O Ministério Público de Pernambuco (MPPE) instaurou um procedimento preparatório para inquérito civil contra o vereador Eduardo Moura (Novo), após um episódio ocorrido em maio na Escola Municipal Anita Paes Barreto, no bairro do Fundão, Zona Norte do Recife.
Durante uma fiscalização realizada no dia 16 de maio, Moura retirou um cartaz do Sindicato Municipal dos Profissionais em Ensino do Recife (Simpere) que exibia a frase “por uma educação antirracista”. O parlamentar justificou a ação com base em sua defesa da ideologia de escola sem partido, alegando que o material representava doutrinação ideológica de esquerda.
O caso gerou reação imediata do Simpere e de vereadores da Câmara Municipal, que classificaram a ação como autoritária. Moura, por sua vez, é frequentemente criticado por transmissões ao vivo durante fiscalizações, acusadas de causar tumulto e expor servidores públicos.
No procedimento, o promotor Salomão Abdo Aziz Ismail Filho destaca a Lei de Diretrizes e Bases da Educação Nacional, que obriga o ensino da história e cultura afro-brasileira nas escolas públicas e privadas. Segundo a legislação, o conteúdo deve ser ministrado com respeito à liberdade e à tolerância.

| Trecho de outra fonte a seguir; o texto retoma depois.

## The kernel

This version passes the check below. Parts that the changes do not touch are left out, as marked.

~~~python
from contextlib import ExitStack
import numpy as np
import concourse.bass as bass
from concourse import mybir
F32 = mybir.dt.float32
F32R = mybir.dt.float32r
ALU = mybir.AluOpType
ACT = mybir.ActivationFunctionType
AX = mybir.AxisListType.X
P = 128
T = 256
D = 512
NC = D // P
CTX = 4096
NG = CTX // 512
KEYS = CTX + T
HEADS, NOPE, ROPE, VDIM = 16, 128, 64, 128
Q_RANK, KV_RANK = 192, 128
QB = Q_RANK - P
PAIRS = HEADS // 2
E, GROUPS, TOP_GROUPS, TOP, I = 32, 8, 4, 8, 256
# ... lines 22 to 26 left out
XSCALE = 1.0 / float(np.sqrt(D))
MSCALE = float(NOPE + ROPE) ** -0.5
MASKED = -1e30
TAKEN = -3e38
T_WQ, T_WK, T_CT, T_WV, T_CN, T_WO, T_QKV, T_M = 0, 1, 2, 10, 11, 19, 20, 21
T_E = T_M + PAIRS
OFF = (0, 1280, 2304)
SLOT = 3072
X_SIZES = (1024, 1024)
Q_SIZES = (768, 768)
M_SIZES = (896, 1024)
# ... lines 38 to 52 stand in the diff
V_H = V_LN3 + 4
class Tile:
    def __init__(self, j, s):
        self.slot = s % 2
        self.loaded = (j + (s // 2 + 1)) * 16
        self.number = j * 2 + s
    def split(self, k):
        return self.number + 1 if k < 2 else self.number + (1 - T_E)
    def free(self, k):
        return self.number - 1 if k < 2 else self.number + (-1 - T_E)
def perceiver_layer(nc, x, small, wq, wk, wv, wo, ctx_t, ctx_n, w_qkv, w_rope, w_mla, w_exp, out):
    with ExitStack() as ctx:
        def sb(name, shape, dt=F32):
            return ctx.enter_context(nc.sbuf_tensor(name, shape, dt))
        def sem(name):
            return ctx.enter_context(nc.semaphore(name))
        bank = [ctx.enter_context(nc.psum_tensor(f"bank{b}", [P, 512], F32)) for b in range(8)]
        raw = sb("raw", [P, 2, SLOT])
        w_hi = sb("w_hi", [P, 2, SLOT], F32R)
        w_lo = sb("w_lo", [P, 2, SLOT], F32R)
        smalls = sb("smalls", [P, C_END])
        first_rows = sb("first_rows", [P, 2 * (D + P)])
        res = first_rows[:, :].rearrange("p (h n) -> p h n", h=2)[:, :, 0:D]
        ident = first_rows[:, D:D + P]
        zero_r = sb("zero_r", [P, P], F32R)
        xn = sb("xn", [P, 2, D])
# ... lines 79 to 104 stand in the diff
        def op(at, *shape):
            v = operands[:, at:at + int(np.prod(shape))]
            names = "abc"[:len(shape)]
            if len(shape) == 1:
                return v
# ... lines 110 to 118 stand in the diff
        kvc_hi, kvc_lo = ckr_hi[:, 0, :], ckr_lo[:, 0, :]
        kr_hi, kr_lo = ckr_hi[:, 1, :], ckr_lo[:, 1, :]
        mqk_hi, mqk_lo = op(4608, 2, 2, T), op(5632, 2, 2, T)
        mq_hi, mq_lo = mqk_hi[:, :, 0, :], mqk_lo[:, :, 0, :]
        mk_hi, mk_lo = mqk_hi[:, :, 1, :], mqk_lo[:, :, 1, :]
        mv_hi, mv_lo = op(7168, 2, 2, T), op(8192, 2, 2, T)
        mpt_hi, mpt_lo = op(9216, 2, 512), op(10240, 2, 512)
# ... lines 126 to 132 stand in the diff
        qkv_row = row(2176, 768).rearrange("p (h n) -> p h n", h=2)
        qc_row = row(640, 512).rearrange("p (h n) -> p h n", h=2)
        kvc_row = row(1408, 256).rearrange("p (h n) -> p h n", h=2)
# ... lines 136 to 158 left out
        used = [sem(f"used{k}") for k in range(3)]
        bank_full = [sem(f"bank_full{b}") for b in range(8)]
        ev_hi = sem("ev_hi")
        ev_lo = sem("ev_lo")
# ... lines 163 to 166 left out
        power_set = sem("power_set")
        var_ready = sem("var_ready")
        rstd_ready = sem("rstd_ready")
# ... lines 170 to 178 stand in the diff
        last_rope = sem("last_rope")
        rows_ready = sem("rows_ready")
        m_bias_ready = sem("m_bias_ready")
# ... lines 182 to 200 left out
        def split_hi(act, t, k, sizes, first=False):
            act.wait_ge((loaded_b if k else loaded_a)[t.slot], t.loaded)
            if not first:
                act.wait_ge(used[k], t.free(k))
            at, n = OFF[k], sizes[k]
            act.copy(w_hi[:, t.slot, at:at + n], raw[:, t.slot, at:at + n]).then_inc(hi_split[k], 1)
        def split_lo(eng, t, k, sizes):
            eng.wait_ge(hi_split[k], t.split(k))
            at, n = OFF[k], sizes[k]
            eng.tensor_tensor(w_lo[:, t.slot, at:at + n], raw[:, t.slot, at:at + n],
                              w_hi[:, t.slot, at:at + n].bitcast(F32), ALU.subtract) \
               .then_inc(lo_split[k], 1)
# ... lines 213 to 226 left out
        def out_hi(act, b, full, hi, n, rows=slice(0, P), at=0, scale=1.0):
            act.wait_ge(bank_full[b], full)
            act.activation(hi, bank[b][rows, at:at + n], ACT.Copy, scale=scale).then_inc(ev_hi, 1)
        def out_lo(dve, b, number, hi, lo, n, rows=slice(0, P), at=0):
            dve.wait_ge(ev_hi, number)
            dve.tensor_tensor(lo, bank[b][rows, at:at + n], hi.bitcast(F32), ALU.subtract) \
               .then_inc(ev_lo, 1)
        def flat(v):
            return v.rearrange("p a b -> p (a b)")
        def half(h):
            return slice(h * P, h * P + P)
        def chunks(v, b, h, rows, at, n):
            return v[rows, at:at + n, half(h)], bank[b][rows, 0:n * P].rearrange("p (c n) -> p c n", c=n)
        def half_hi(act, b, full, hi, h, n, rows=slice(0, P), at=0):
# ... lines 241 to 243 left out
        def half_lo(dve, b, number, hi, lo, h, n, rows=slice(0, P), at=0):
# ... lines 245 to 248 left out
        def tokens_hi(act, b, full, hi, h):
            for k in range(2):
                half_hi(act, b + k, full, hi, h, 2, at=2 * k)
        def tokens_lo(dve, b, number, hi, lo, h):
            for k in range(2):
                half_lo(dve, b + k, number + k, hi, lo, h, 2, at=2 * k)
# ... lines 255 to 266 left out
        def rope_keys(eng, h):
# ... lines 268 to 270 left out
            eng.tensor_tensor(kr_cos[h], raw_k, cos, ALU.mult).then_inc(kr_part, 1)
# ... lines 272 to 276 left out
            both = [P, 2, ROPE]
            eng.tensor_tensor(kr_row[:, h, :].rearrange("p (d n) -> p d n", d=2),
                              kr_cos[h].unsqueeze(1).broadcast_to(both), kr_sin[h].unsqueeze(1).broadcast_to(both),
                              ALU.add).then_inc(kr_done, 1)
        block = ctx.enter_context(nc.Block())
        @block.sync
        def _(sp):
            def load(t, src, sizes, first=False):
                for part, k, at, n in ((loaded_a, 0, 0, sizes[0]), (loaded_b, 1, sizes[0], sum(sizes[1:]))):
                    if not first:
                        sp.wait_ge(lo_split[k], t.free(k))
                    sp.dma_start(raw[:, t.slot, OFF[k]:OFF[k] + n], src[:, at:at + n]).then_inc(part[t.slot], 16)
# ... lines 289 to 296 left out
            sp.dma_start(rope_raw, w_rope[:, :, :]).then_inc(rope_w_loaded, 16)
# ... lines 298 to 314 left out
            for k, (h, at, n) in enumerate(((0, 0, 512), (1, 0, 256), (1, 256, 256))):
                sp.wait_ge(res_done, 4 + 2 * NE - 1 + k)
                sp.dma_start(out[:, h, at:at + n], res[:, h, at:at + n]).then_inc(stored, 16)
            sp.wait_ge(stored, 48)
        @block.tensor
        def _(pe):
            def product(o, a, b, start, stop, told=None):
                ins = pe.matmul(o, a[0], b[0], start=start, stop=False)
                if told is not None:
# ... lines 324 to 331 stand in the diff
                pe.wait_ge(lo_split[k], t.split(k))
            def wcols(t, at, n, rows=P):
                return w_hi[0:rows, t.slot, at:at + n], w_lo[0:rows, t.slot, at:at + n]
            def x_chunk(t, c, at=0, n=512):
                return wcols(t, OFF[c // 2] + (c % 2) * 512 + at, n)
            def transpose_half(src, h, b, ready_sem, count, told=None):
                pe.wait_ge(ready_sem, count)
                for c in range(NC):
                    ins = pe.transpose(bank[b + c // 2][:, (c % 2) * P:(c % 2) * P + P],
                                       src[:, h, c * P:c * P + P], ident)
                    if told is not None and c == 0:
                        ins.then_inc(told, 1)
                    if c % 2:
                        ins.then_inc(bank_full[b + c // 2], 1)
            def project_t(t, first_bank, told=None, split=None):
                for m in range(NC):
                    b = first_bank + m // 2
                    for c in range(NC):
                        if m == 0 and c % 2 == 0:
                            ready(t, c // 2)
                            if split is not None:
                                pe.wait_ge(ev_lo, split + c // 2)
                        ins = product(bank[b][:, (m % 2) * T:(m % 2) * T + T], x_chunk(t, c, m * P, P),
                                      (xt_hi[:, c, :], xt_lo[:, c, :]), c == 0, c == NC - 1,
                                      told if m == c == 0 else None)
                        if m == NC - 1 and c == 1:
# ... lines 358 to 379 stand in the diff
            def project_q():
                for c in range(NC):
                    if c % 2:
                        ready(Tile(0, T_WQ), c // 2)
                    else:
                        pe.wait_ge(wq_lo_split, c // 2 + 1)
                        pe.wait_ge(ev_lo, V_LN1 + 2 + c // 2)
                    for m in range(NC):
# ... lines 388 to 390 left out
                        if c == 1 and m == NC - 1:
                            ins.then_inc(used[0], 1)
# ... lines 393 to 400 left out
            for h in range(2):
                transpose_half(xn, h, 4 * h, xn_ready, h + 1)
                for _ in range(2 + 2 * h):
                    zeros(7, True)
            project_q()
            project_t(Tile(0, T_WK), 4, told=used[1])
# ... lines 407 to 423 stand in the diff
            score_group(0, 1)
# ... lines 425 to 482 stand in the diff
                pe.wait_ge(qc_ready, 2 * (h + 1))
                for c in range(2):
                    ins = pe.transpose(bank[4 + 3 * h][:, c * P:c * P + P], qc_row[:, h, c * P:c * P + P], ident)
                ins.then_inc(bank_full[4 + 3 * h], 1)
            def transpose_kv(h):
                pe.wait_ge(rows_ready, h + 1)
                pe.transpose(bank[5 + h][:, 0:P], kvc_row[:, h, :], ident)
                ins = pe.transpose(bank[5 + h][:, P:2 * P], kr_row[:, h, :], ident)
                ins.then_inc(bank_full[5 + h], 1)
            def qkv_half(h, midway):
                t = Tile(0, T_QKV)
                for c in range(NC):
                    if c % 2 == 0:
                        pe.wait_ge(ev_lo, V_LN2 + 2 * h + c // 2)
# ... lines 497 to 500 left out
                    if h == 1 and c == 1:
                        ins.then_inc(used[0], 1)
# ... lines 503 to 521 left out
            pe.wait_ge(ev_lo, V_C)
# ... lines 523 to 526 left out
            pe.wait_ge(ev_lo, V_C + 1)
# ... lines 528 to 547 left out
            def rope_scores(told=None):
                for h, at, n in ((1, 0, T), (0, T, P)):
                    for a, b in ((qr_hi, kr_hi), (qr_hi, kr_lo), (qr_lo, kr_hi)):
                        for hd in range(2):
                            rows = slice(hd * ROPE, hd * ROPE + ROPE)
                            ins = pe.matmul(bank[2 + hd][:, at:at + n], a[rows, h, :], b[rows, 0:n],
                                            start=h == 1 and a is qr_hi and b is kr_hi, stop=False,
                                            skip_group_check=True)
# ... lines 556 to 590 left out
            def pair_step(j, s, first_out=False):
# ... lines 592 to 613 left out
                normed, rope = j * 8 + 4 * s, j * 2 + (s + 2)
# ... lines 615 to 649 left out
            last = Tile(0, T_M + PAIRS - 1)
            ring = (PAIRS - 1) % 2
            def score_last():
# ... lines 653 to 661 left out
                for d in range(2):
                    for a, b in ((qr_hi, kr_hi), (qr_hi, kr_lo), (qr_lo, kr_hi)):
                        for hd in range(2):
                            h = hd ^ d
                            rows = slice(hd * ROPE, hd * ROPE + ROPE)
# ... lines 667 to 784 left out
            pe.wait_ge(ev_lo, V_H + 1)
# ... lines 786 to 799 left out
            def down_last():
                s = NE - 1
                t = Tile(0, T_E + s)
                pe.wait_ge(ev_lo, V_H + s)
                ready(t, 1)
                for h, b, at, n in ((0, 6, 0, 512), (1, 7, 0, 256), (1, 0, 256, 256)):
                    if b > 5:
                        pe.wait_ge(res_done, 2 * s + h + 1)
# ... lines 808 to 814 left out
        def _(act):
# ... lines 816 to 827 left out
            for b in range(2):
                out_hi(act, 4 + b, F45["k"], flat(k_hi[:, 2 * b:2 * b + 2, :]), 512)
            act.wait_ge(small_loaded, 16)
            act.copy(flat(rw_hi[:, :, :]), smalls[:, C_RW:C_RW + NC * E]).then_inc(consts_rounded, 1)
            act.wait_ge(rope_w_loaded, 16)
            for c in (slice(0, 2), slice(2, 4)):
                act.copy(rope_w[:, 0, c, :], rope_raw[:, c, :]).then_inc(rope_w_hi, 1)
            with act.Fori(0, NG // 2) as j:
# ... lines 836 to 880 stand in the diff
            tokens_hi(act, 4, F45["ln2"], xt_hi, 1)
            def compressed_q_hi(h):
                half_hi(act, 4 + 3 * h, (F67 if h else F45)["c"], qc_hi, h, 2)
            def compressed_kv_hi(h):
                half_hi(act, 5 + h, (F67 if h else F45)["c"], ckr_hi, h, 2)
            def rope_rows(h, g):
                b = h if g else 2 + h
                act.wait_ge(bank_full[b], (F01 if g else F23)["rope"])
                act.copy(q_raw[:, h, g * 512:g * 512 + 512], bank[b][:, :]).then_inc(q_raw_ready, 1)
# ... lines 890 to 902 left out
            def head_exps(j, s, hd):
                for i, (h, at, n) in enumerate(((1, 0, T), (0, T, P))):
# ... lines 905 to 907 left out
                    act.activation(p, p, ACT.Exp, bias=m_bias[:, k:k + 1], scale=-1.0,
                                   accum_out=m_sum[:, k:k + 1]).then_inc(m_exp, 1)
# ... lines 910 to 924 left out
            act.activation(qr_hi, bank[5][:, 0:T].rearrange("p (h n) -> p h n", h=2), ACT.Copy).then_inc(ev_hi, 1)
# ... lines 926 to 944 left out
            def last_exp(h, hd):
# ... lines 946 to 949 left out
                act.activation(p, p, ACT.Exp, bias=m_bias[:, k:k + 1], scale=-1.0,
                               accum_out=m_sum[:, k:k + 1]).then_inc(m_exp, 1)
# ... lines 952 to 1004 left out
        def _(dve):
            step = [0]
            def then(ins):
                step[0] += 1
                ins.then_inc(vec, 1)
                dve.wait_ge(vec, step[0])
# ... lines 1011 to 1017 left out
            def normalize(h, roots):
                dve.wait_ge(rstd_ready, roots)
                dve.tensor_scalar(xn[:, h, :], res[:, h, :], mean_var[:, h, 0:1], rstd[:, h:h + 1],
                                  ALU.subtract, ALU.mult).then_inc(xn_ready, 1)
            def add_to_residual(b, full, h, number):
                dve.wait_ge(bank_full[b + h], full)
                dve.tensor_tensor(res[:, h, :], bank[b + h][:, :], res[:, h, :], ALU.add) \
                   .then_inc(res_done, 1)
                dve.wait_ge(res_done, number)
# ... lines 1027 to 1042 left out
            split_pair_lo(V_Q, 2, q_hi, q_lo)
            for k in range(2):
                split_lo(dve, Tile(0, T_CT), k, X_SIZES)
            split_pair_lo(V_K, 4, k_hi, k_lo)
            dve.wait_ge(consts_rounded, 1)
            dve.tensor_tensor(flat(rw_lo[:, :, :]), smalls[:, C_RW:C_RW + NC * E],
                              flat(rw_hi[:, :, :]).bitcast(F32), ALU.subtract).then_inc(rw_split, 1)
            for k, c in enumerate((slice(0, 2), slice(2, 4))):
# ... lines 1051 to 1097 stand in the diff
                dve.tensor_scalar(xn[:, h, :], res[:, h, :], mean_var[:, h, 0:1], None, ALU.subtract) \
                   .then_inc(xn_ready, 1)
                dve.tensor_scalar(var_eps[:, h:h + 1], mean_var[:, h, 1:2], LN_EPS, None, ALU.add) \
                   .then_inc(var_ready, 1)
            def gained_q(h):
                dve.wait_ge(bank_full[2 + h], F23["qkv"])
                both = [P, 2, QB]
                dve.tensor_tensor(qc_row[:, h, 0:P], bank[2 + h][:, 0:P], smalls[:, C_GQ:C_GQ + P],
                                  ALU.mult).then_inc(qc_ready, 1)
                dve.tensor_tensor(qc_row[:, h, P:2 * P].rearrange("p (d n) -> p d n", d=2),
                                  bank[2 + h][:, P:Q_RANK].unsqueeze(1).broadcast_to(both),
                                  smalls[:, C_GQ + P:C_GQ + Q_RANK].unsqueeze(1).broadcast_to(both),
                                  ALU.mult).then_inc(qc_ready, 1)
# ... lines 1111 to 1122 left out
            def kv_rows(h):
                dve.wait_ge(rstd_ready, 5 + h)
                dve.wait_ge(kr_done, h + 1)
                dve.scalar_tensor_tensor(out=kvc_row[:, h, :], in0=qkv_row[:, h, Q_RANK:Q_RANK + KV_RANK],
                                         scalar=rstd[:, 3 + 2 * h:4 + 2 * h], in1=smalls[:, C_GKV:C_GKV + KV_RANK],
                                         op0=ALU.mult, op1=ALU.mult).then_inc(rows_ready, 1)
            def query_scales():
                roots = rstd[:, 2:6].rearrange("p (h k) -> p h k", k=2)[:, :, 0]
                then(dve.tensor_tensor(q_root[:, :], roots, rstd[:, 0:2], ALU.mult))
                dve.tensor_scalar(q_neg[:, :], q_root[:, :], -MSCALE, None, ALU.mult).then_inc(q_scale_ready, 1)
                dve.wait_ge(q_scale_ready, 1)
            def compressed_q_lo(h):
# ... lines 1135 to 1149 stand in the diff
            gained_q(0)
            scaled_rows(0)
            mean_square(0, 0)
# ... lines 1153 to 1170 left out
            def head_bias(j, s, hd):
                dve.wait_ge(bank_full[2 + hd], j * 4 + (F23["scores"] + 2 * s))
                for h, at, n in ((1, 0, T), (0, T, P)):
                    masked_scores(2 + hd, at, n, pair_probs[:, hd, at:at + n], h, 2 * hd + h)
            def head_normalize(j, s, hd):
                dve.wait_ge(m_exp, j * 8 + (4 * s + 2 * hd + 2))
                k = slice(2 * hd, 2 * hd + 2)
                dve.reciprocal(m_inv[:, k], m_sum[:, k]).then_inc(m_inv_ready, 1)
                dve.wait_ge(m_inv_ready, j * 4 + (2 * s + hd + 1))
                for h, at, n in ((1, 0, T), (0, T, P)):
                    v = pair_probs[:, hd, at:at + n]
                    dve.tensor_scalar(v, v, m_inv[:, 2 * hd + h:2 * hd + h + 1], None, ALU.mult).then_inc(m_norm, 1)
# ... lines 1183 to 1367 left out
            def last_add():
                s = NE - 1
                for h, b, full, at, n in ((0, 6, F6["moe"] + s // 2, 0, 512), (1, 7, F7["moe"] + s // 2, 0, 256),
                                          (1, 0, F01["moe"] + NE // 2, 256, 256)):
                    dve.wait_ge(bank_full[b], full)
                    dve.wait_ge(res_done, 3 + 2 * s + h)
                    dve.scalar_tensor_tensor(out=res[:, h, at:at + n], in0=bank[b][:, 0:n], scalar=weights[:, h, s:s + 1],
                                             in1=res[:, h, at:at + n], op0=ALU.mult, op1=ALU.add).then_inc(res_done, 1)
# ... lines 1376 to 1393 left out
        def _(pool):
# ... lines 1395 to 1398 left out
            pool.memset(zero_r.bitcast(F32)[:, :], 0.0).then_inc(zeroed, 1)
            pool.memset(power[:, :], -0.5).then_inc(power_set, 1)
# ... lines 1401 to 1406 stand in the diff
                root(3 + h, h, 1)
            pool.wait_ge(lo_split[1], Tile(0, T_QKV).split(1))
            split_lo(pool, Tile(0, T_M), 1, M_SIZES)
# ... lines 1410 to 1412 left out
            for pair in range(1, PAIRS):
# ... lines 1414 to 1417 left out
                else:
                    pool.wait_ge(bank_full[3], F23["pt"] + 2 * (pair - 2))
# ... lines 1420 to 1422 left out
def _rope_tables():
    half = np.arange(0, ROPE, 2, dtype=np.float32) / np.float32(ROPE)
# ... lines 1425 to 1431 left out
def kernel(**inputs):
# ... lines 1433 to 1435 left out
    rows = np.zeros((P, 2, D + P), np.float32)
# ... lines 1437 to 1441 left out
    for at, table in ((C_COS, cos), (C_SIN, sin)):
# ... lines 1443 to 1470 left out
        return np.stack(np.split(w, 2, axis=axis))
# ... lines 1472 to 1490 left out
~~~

O MPPE concedeu prazo de 20 dias para que as partes envolvidas se manifestem. A promotoria também solicitou à Comissão de Educação da Câmara Municipal informações sobre possíveis investigações internas e sobre a legalidade da visita do vereador à unidade escolar.
Vereador nega irregularidade e diz que diretora autorizou retirada
Em nota, a assessoria de Eduardo Moura informou que o parlamentar não foi notificado oficialmente pelo MPPE sobre o procedimento. Ele afirma que a retirada do cartaz e de uma bandeira do sindicato foi feita “com comunicação imediata e permissão da diretora da escola”.
Segundo a nota, a ação ocorreu “de forma pacífica, cordial, respeitosa e diplomática” e está respaldada pela legislação. A assessoria alega que a presença de material publicitário sindical em escolas é ilegal, citando a proibição de publicidade em ambientes escolares prevista na LDB (Lei n.º 9.394/1996).
O vereador argumenta que tanto a Constituição Federal quanto o Estatuto da Criança e do Adolescente (ECA) respaldam sua conduta, ao determinarem a proteção de crianças e adolescentes contra influências ideológicas e publicitárias em escolas.
“STF reconhece que o ambiente escolar não pode ser espaço para comunicação institucional ou mercadológica, dada a vulnerabilidade psicológica e cognitiva do público infantil”, afirma a nota.
Por fim, Eduardo declarou que “repudia veementemente qualquer forma de racismo” e que sua atuação parlamentar se baseia no “respeito às instituições democráticas”.